Dat het gemeenschapsrechtelijke begrip waarvan om uitlegging wordt gevraagd, in het kader van het nationale recht onder andere omstandigheden toepassing moet vinden dan de in de overeenkomstige gemeenschapsrechtelijke bepaling bedoelde omstandigheden, sluit in een dergelijk geval bijgevolg niet uit dat er een verband bestaat tussen de gevraagde uitlegging en het voorwerp van het hoofdgeding.

( cf. punten 27-29 )

3. Het is aan elke lidstaat om, met inachtneming van het beginsel van neutraliteit van de belasting over de toegevoegde waarde, te bepalen welke handelingen tot en met 31 december 1992 ingevolge artikel 12, lid 4, van de Zesde richtlijn (77/388) betreffende de harmonisatie van de wetgevingen der lidstaten inzake omzetbelasting voor een verlaagd tarief van belasting over de toegevoegde waarde in aanmerking kwamen, en welke vanaf 1 januari 1993 ingevolge artikel 28, lid 2, sub e, van deze richtlijn, zoals gewijzigd bij richtlijn 92/77 tot aanvulling van het gemeenschappelijk stelsel van de belasting over de toegevoegde waarde en tot wijziging van richtlijn 77/388 (onderlinge aanpassing van de tarieven van de belasting over de toegevoegde waarde), daarvoor in aanmerking komen, en om die handelingen te definiëren.
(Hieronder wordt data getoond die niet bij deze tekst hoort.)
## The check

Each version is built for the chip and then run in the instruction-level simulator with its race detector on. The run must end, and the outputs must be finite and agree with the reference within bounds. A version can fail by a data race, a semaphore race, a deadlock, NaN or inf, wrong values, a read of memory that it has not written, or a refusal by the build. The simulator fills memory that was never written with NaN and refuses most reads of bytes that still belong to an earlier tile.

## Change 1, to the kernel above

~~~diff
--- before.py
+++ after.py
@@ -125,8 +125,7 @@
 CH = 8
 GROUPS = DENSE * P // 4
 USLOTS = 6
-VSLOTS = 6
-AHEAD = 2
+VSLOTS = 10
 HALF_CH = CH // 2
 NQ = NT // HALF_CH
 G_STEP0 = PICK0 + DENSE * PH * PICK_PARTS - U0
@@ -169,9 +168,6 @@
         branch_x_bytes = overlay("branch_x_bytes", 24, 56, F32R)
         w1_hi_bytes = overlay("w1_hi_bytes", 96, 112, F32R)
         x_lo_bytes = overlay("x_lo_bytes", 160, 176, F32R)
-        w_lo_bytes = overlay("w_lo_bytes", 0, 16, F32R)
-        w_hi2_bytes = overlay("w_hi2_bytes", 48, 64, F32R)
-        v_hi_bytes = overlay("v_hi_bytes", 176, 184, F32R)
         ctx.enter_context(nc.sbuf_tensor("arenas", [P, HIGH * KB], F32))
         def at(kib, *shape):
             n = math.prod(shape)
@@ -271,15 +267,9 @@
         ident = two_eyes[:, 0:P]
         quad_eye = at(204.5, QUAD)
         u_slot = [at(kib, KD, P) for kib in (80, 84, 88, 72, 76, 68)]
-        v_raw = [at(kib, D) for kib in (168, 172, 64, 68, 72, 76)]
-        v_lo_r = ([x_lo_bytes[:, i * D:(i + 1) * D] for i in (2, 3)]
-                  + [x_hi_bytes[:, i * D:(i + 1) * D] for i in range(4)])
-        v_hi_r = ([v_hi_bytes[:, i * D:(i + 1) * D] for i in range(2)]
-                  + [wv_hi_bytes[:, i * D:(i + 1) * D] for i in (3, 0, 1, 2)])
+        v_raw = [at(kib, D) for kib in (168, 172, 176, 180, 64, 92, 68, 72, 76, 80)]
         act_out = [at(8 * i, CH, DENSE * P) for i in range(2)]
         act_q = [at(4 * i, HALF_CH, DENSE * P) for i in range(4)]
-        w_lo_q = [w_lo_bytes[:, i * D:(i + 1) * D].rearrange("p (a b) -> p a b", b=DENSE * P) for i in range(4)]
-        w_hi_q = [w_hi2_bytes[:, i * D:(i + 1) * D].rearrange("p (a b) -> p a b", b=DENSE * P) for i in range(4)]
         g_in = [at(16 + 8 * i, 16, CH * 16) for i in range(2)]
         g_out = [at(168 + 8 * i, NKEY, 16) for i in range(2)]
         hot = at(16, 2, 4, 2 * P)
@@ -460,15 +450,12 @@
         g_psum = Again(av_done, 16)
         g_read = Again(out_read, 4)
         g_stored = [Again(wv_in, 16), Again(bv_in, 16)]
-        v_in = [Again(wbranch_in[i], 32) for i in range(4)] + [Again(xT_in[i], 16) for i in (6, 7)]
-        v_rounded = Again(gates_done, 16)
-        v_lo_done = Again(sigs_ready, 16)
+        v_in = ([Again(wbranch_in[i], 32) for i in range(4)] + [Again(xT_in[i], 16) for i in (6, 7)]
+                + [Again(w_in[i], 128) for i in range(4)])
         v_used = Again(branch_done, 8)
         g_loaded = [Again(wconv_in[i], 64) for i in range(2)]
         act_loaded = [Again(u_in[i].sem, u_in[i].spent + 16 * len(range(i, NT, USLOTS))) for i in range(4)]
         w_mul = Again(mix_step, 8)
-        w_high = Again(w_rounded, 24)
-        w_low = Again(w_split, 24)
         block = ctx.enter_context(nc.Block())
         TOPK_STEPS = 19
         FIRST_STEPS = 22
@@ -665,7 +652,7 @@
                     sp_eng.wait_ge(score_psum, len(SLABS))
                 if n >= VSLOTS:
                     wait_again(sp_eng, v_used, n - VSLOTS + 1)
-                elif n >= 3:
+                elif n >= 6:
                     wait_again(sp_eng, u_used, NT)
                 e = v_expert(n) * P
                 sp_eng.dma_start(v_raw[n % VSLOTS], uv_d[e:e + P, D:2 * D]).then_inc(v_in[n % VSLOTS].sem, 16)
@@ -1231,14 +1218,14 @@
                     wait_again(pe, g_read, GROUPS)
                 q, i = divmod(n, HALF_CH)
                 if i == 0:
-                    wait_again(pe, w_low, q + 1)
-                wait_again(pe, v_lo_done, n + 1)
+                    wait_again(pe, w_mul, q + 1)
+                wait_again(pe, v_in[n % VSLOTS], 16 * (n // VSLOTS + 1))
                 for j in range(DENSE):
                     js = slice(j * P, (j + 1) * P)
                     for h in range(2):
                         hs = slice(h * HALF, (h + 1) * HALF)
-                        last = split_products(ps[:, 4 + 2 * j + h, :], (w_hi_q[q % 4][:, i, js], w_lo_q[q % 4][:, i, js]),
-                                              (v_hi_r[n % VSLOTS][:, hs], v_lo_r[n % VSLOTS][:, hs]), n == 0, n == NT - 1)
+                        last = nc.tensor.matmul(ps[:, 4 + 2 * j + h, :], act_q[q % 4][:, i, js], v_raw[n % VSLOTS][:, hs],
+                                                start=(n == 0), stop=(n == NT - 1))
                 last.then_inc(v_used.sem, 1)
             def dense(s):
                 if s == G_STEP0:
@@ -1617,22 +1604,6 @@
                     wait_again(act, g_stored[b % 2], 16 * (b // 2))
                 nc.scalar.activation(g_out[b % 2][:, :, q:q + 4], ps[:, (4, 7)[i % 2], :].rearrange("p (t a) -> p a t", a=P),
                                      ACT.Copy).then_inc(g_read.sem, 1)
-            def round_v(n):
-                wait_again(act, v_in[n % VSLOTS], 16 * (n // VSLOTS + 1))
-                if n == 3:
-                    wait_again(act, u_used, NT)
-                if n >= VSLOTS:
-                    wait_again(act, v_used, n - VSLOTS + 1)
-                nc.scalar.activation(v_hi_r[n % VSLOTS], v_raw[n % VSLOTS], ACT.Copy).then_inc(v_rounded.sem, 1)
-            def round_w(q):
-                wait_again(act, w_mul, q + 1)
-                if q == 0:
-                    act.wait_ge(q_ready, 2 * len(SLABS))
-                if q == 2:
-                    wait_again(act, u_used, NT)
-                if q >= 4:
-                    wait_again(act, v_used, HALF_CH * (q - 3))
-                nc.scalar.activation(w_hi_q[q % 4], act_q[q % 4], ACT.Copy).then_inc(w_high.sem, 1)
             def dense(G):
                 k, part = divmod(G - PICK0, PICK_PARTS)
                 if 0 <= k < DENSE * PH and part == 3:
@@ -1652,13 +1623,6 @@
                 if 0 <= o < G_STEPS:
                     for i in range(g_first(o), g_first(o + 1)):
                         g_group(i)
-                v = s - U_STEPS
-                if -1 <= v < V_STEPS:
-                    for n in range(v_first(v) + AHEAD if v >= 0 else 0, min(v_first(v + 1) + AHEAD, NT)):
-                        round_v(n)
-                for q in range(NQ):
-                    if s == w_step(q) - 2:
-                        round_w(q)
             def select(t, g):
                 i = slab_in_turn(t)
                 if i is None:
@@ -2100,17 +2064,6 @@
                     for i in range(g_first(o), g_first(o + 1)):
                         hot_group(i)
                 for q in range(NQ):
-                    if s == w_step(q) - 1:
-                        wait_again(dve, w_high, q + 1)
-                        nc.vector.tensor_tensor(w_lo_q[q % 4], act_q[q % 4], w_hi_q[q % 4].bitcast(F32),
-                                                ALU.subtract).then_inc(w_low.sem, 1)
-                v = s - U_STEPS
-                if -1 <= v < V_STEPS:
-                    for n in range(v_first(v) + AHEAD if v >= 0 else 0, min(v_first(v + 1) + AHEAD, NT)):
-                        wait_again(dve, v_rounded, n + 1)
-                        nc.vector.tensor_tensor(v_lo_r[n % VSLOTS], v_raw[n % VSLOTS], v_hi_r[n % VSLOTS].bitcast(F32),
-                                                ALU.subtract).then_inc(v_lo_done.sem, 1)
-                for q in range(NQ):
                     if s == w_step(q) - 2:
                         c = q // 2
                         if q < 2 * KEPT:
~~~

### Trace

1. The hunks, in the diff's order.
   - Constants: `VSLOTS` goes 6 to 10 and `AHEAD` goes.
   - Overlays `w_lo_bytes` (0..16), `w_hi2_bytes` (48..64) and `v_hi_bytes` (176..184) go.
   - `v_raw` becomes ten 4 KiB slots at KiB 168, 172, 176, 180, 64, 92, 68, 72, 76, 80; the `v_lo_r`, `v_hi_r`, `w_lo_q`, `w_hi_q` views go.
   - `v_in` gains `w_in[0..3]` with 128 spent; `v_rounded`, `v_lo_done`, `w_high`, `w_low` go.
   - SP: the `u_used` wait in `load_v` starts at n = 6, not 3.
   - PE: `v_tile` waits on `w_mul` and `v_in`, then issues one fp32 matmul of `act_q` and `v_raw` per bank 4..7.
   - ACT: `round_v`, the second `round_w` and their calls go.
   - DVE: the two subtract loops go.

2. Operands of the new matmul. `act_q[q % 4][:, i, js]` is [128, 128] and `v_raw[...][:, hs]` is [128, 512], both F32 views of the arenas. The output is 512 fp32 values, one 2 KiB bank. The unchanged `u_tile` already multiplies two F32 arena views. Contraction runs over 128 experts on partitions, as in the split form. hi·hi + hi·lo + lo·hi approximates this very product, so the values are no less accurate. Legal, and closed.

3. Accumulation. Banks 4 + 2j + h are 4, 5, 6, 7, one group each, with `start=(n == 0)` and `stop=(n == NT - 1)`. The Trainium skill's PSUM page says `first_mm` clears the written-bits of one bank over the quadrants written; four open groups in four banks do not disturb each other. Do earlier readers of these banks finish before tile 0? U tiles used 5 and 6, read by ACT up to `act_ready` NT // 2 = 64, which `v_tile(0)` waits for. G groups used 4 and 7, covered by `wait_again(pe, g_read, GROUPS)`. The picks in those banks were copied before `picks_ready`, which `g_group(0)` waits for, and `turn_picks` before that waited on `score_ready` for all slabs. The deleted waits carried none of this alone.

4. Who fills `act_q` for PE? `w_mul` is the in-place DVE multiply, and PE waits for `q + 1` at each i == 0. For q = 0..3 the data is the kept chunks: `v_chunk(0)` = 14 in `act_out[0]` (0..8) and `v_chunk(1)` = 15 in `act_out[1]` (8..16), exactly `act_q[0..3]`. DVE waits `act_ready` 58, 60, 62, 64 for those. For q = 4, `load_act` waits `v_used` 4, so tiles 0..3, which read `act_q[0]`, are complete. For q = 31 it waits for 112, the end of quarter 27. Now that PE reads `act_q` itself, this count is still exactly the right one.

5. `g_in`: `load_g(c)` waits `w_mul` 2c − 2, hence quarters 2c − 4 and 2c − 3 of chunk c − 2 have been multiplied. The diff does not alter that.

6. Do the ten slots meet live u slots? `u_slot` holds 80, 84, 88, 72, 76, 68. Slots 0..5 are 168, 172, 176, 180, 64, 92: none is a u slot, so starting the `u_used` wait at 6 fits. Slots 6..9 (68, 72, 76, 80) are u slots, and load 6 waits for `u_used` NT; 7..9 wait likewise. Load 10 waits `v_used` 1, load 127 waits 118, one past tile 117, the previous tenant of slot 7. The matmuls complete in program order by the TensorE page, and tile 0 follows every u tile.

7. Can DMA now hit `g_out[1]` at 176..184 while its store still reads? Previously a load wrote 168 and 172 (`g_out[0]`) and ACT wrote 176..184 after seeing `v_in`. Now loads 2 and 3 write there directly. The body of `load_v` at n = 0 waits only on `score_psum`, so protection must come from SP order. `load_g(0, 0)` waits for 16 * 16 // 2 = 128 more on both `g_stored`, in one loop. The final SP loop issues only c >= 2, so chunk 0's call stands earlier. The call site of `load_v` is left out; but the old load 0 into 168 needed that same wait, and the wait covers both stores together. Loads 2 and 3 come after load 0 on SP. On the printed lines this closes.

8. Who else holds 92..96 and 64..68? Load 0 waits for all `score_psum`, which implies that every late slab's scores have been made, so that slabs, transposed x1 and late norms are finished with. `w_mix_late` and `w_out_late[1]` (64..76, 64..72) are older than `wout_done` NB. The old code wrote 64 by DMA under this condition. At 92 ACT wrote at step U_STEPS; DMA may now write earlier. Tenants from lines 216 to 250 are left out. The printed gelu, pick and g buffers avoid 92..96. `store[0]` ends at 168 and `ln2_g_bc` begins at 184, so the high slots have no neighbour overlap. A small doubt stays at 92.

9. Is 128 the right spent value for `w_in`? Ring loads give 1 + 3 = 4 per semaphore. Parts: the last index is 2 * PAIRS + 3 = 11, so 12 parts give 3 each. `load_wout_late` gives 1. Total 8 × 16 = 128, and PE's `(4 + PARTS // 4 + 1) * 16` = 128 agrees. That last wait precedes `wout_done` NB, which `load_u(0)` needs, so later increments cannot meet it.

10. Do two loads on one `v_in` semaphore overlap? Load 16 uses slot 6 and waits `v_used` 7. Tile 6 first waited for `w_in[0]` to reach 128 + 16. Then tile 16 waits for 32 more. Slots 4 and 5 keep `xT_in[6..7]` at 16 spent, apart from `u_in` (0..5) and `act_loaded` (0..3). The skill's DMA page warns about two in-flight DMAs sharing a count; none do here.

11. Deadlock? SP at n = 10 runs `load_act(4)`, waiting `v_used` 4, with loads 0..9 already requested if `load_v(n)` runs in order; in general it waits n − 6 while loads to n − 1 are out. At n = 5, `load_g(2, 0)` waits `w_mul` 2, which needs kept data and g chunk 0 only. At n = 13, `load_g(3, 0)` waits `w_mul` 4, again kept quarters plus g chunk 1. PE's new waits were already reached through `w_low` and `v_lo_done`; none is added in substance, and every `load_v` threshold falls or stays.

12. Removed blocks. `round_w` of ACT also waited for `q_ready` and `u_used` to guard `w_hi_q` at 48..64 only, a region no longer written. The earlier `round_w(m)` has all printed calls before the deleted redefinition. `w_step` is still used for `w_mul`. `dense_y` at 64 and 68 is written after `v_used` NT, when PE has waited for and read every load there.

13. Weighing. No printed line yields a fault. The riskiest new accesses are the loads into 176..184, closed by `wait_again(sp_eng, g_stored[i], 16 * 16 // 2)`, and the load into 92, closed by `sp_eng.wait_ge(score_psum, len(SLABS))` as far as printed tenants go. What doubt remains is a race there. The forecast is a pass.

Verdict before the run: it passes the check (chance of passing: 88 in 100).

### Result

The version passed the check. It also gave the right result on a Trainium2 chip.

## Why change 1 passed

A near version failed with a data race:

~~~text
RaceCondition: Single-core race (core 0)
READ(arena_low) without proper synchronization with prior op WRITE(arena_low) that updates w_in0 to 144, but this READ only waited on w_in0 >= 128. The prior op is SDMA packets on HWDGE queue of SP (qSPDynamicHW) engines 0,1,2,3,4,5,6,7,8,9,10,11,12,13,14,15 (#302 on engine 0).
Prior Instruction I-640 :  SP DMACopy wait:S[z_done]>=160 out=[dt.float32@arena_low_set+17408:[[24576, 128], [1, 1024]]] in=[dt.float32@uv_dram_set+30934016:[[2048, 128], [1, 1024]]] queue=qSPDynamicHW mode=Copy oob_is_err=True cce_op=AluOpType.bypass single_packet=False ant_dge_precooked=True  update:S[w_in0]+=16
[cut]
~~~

Dit beginsel verzet zich met name ertegen dat soortgelijke goederen of diensten, die dus met elkaar concurreren, uit het oogpunt van de belasting over de toegevoegde waarde ongelijk worden behandeld, zodat die goederen of diensten aan een uniform tarief moeten worden onderworpen.

( cf. punten 36, 41 en dictum )

4. Bijlage F bij de Zesde richtlijn (77/388) betreffende de harmonisatie van de wetgevingen der lidstaten inzake omzetbelasting bevat de lijst van de handelingen die krachtens artikel 28, lid 3, sub b, van de richtlijn zijn vrijgesteld van belasting over de toegevoegde waarde. De in punt 2 van deze bijlage bedoelde vrije beroepen zijn activiteiten met een uitgesproken intellectueel karakter, die een grote bekwaamheid vereisen en waarvoor gewoonlijk specifieke en strikte beroepsregels gelden. Bij de uitoefening van een dergelijke activiteit is de persoonlijke factor van bijzonder belang en voor die uitoefening is in elk geval een grote autonomie bij het verrichten van de beroepshandelingen vereist. Het staat aan de verwijzende rechter om uit te maken, of de activiteit van beheerder van gebouwen in mede-eigendom, zoals bedoeld in de relevante nationale regeling, gelet op die criteria als een vrij beroep moet worden beschouwd.